7. On 1509-10 (“Their second mistake has more important…”), what is the second of two mistakes that Habermas attributes to the surrealist revolt against art for art’s sake? Why, in his view, is only “breaking open a single cultural sphere” [namely, art, and not ethics and science as well] (1509) doomed to failure? How, too, does Habermas characterize certain anti-democratic, rigidly moralistic, and even terroristic attempts to undo the reified status or isolation of the three elements he has already mentioned? (The three elements are cognitive; moral-practical; and aesthetic-expressive; these correspond to the simpler terms science, morality, and art.) Nonetheless, what stern criticism does he make of those who would dismiss the “Enlightenment tradition” altogether on this basis? (1510)

Alternatives

8. On 1510-11 (“I think that instead of giving up modernity…”), Habermas offers a first alternative to rejecting the project of modernity. How does he first describe the expectations that bourgeois art had of its consumers? In what sense were these expectations somewhat confused? In part on the basis of this confusion, what opportunity for integrating art with everyday life opens up for an ordinary person even within the realm of bourgeois aesthetic experience? That is, what happens “as soon as aesthetic experience is drawn into an individual life history and is absorbed into ordinary life” (1510)? How does Habermas use Peter Weiss’ long novel The Aesthetics of Resistance to illustrate this opportunity? In addition to this alternative, what does Habermas suggest must also occur in the “life-world” (basically, our everyday lives) to overcome the destructive autonomy of spheres that reigns in the modern world? In responding to this last question, consider the paragraph beginning, “In examples like this…” (1511).

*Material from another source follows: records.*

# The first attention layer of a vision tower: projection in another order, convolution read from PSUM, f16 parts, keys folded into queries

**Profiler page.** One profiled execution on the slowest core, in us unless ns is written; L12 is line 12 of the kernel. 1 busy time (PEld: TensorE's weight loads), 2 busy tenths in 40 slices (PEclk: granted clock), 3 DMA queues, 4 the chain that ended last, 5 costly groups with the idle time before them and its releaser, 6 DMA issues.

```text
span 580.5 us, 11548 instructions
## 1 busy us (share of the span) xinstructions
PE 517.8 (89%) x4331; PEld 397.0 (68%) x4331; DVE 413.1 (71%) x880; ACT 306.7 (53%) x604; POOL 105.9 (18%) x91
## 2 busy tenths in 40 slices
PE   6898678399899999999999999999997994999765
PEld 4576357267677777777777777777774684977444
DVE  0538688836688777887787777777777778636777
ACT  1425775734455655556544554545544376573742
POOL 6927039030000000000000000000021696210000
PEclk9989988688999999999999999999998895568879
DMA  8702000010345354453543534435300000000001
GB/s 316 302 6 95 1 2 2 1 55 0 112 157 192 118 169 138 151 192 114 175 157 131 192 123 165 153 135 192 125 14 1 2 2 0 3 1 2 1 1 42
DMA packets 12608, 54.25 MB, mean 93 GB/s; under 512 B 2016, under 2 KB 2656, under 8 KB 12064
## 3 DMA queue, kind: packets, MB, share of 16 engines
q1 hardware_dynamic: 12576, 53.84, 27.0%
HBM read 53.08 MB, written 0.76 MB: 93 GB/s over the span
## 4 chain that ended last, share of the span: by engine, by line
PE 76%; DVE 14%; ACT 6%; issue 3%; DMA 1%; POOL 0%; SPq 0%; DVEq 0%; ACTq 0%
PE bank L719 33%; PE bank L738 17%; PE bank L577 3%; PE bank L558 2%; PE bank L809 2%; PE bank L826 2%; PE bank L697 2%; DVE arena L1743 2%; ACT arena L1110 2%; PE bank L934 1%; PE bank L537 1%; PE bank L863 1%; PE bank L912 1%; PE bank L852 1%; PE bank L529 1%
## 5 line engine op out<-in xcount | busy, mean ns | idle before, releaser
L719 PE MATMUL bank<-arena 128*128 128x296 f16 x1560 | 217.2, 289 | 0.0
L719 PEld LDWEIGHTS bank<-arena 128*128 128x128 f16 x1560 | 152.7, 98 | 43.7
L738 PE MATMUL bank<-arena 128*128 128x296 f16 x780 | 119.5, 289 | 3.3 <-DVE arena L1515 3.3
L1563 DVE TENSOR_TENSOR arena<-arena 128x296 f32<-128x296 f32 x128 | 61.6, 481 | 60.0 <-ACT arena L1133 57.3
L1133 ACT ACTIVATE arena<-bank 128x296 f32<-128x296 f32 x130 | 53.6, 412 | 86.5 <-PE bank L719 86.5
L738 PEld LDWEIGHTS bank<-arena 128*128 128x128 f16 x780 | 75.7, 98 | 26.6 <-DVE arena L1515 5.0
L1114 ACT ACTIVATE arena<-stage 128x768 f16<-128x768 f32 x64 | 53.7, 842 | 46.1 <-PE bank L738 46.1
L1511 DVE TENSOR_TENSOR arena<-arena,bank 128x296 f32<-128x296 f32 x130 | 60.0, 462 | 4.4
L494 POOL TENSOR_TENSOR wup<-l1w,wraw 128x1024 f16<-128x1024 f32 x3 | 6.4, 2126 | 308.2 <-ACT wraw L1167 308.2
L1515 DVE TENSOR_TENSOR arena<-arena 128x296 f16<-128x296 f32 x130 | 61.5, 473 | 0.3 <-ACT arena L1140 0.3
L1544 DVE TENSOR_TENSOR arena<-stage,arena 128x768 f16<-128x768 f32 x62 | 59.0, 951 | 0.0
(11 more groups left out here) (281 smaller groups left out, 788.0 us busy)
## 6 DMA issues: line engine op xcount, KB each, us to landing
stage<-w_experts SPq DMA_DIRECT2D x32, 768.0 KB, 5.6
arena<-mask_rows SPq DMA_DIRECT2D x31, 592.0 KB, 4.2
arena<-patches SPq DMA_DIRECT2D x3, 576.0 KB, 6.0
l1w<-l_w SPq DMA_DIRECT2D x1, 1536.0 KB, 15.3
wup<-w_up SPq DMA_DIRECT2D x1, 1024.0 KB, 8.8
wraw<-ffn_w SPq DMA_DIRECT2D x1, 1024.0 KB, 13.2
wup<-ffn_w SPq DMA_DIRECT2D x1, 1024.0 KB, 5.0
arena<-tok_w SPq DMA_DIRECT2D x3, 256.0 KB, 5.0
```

9. On 1511-13 (“If I am not mistaken…”), who, according to Habermas, are the “young conservatives” (1511 bottom-1512 top)? How do they supposedly appropriate modernistic attitudes and developments for anti-modernist purposes? How does Habermas describe the group he calls “old conservatives” (1512)—how does their stance on modernity differ from that of the “young conservatives”? Finally, how do the “old conservatives” regard “cultural modernism” and what view of art do they promote (1512)? On the whole, does Habermas sound optimistic about the prospects for preserving what is valuable about modernity and the Enlightenment? Explain.

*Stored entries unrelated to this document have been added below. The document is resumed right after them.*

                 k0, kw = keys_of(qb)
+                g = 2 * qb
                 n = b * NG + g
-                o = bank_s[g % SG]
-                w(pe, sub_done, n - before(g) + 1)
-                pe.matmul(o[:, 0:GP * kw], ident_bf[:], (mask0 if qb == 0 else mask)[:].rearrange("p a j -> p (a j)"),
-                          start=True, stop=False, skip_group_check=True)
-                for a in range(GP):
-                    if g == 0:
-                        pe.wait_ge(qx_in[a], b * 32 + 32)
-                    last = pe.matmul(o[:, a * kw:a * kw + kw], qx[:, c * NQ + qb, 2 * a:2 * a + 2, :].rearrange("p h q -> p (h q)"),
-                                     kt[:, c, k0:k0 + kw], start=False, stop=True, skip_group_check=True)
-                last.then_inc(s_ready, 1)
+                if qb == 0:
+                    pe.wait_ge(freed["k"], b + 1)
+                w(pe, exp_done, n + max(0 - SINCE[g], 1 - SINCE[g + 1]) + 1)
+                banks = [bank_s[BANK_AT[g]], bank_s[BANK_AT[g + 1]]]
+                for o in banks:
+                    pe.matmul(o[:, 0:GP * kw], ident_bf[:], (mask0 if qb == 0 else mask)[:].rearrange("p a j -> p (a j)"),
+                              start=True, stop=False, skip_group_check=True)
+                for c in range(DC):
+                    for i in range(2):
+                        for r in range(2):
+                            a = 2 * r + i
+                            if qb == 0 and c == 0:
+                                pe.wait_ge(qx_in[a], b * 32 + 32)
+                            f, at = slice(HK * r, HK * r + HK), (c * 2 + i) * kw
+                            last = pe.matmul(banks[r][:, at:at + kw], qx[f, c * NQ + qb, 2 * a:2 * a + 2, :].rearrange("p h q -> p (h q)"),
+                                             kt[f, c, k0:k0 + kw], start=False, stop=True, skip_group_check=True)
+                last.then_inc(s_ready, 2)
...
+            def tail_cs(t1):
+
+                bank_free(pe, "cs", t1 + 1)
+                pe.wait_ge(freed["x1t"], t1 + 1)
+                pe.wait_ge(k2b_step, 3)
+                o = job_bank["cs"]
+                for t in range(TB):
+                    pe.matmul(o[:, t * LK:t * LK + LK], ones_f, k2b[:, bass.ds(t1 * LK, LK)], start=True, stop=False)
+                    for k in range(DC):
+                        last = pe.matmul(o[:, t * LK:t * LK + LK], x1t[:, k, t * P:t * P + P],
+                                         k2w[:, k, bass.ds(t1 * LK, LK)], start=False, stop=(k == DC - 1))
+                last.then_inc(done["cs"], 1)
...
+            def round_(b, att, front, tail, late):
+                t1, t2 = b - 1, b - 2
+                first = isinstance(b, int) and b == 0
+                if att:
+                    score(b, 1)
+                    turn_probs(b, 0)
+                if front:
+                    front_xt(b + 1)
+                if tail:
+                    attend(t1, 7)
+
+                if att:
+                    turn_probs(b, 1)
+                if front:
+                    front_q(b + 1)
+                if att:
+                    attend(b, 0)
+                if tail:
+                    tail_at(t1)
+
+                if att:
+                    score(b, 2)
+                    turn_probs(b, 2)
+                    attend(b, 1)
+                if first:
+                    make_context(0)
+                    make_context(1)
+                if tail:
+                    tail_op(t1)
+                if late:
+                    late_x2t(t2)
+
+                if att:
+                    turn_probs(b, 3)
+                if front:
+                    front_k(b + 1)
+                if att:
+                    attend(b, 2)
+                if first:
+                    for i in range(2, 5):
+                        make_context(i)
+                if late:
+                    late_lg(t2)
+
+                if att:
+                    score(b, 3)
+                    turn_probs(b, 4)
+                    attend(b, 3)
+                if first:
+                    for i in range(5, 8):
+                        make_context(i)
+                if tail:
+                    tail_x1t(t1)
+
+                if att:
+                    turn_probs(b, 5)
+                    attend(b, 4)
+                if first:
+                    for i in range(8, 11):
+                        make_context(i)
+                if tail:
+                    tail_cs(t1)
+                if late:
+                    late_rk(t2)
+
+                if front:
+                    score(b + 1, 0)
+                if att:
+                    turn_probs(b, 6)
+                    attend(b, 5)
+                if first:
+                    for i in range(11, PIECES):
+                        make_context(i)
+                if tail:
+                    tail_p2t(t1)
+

10. General question: At base, Jürgen Habermas, in his 1980 study “Modernity—an Incomplete Project,” was responding to what he and many others believed to be a crisis in the evolution of cultural modernity and indeed a crisis for the Enlightenment’s hopes for a better, fairer, more rational world. How would you describe the current moment in American and European history as we approach the third decade of the twenty-first century? Is there cause for renewed faith in our ability to maintain human rights, peaceful relations with other countries, democracy and law, and sound environmental practices, or do you find this an ominous time for such vital things? Explain.

Edition: Leitch, Vincent B. et al., eds. The Norton Anthology of Theory and Criticism. 3rd ed. New York and London: W. W. Norton & Company, 2018. ISBN-13: 978-0-393-60295-1.